Mon commerce en ce monde est fini. Je me suis mis à l’ouvrage avec zèle, j’ai saigné sur ma tâche, et je n’ai pas enrichi d’un liard l’univers.
Je rentre sans nulle gloire et seul dans ma patrie, condamné à y errer comme dans un immense cimetière, où ne m’attend plus peut-être que le couteau du chasseur pour qui nous autres Grecs sommes une proie aussi tentante que le gibier des forêts.
Pourtant tu brilles encore, soleil du ciel ! Terre sacrée, tu ne cesses point de verdir ! Les fleuves courent encore à la mer, et les arbres qui donnent de l’ombre murmurent toujours à midi. La cantilène du printemps berce mes mortelles pensées, et la plénitude du monde vivant revient enivrer ma détresse.

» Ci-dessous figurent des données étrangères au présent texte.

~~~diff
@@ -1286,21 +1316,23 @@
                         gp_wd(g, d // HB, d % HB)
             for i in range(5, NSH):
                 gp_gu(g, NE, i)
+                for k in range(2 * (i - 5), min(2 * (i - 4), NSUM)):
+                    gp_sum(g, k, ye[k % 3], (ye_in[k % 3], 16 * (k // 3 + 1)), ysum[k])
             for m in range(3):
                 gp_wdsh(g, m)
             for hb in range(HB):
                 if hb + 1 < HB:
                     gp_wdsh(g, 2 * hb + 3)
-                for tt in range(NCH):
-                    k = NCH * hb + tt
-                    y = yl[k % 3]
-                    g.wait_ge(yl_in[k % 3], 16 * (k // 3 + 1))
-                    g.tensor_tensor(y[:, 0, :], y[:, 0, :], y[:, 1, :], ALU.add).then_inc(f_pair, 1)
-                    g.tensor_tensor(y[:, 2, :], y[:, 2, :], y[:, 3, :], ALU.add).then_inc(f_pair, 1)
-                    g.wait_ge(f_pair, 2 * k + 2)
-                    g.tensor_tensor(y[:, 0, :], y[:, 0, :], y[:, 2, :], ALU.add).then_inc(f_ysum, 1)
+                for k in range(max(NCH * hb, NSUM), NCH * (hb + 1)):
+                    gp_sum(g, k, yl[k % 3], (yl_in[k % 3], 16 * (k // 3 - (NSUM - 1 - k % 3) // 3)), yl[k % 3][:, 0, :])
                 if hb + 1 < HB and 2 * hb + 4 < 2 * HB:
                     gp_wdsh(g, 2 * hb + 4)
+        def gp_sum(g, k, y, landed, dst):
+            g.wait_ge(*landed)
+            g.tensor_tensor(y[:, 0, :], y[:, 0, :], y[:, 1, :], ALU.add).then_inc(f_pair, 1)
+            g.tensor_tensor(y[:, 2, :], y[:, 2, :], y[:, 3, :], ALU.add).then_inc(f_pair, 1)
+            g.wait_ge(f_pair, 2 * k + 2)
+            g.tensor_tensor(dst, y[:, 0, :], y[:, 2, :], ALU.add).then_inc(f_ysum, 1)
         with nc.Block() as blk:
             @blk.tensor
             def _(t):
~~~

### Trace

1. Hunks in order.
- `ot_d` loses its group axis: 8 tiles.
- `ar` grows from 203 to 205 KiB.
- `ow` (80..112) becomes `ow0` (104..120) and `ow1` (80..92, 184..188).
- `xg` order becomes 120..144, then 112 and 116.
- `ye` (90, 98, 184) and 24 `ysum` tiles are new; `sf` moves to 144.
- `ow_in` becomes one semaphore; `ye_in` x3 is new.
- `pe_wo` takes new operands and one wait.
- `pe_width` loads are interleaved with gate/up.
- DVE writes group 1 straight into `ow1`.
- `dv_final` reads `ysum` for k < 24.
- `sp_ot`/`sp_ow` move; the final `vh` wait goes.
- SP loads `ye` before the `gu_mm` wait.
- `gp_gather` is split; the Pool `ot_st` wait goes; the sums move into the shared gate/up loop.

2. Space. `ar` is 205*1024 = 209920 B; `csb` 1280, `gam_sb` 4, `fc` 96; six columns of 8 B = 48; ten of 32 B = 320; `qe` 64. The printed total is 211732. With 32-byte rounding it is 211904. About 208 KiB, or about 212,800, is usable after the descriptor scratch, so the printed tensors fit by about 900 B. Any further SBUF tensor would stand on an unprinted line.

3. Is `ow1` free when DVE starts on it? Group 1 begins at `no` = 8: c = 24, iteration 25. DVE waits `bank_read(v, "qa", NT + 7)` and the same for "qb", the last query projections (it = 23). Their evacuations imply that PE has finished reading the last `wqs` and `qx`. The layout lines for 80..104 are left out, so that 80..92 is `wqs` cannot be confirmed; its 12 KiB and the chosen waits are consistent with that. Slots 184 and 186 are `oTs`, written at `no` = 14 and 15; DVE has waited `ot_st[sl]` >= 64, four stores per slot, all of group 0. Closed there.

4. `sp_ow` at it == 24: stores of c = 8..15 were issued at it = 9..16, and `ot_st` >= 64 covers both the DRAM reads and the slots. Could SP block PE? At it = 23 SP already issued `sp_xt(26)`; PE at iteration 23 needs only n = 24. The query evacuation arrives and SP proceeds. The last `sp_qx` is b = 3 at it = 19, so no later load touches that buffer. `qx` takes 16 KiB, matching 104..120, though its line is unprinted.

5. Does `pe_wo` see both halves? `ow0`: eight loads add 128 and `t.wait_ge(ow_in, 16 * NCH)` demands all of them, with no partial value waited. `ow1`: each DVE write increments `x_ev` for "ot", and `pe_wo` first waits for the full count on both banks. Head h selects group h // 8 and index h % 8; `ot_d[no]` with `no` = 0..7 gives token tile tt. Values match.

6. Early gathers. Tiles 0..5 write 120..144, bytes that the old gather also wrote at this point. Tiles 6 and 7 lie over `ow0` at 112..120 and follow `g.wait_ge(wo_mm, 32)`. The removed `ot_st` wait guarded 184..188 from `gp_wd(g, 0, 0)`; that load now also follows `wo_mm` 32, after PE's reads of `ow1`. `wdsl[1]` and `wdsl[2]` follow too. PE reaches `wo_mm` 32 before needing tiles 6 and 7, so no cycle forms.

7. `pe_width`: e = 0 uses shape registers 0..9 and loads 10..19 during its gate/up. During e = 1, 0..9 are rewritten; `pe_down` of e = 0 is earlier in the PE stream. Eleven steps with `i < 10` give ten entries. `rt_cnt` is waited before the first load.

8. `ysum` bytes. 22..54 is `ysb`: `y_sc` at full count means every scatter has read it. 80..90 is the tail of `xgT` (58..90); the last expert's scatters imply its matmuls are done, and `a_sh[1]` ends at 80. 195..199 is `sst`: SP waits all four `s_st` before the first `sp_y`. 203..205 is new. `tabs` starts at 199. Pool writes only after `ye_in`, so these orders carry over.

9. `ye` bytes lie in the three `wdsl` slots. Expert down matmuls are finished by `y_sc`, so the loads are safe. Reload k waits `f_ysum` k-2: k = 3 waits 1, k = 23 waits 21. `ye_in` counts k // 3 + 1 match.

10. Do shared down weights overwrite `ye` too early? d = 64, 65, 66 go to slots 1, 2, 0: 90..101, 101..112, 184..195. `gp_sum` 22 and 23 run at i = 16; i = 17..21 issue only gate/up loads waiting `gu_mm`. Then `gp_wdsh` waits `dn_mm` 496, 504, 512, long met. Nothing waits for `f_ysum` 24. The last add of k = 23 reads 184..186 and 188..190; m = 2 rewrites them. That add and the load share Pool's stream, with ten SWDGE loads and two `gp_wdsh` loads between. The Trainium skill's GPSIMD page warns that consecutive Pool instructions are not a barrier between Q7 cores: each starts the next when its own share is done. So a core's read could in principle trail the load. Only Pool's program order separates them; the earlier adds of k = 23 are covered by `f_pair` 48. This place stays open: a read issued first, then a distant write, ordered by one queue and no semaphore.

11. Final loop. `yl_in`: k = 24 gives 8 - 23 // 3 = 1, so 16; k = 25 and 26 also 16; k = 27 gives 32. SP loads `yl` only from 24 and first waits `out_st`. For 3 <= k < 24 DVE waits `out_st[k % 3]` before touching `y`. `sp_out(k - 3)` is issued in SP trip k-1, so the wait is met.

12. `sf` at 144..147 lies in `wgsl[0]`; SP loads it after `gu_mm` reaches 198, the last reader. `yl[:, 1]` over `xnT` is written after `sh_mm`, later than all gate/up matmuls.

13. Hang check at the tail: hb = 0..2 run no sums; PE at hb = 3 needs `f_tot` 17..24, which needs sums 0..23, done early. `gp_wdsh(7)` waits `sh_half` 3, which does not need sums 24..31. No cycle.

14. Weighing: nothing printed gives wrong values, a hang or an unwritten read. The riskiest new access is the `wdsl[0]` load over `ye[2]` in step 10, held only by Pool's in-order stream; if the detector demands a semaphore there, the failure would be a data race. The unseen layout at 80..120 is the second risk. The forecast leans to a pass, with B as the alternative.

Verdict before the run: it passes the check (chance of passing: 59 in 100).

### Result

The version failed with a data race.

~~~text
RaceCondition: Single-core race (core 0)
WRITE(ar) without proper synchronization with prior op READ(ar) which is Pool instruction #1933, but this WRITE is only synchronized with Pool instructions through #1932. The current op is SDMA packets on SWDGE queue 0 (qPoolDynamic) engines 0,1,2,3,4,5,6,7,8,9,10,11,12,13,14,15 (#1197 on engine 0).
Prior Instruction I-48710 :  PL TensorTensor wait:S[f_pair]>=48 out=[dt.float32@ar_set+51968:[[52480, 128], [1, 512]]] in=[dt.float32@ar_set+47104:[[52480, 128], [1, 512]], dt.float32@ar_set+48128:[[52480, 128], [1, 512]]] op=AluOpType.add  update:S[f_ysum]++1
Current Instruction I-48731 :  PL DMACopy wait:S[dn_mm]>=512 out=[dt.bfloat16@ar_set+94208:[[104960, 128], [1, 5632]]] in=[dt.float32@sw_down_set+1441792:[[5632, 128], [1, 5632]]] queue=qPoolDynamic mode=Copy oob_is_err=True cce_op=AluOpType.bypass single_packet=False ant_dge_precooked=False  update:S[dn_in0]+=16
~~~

Bienheureuse Nature ! Ce que je ressens quand je lève les yeux sur ta beauté, je ne saurais le dire, mais tout le bonheur du ciel habite les larmes que je pleure devant toi, la mieux aimée.
Tout mon être se tait pour écouter les tendres vagues de l’air jouer autour de mon corps. Perdu dans le bleu immense, souvent je lève les yeux vers l’Éther ou je les abaisse sur la mer sacrée, et il me semble qu’un esprit fraternel m’ouvre les bras, que la souffrance de la solitude se dissout dans la vie divine.
Mais qu’est-ce que la vie divine, le ciel de l’homme, sinon de ne faire qu’un avec toutes choses ?
Ne faire qu’un avec toutes choses vivantes, retourner, par un radieux oubli de soi, dans le Tout de la Nature, tel est le plus haut degré de la pensée et de la joie, la cime sacrée, le lieu du calme éternel où midi perd sa touffeur, le tonnerre sa voix, où le bouillonnement de la mer se confond avec la houle des blés.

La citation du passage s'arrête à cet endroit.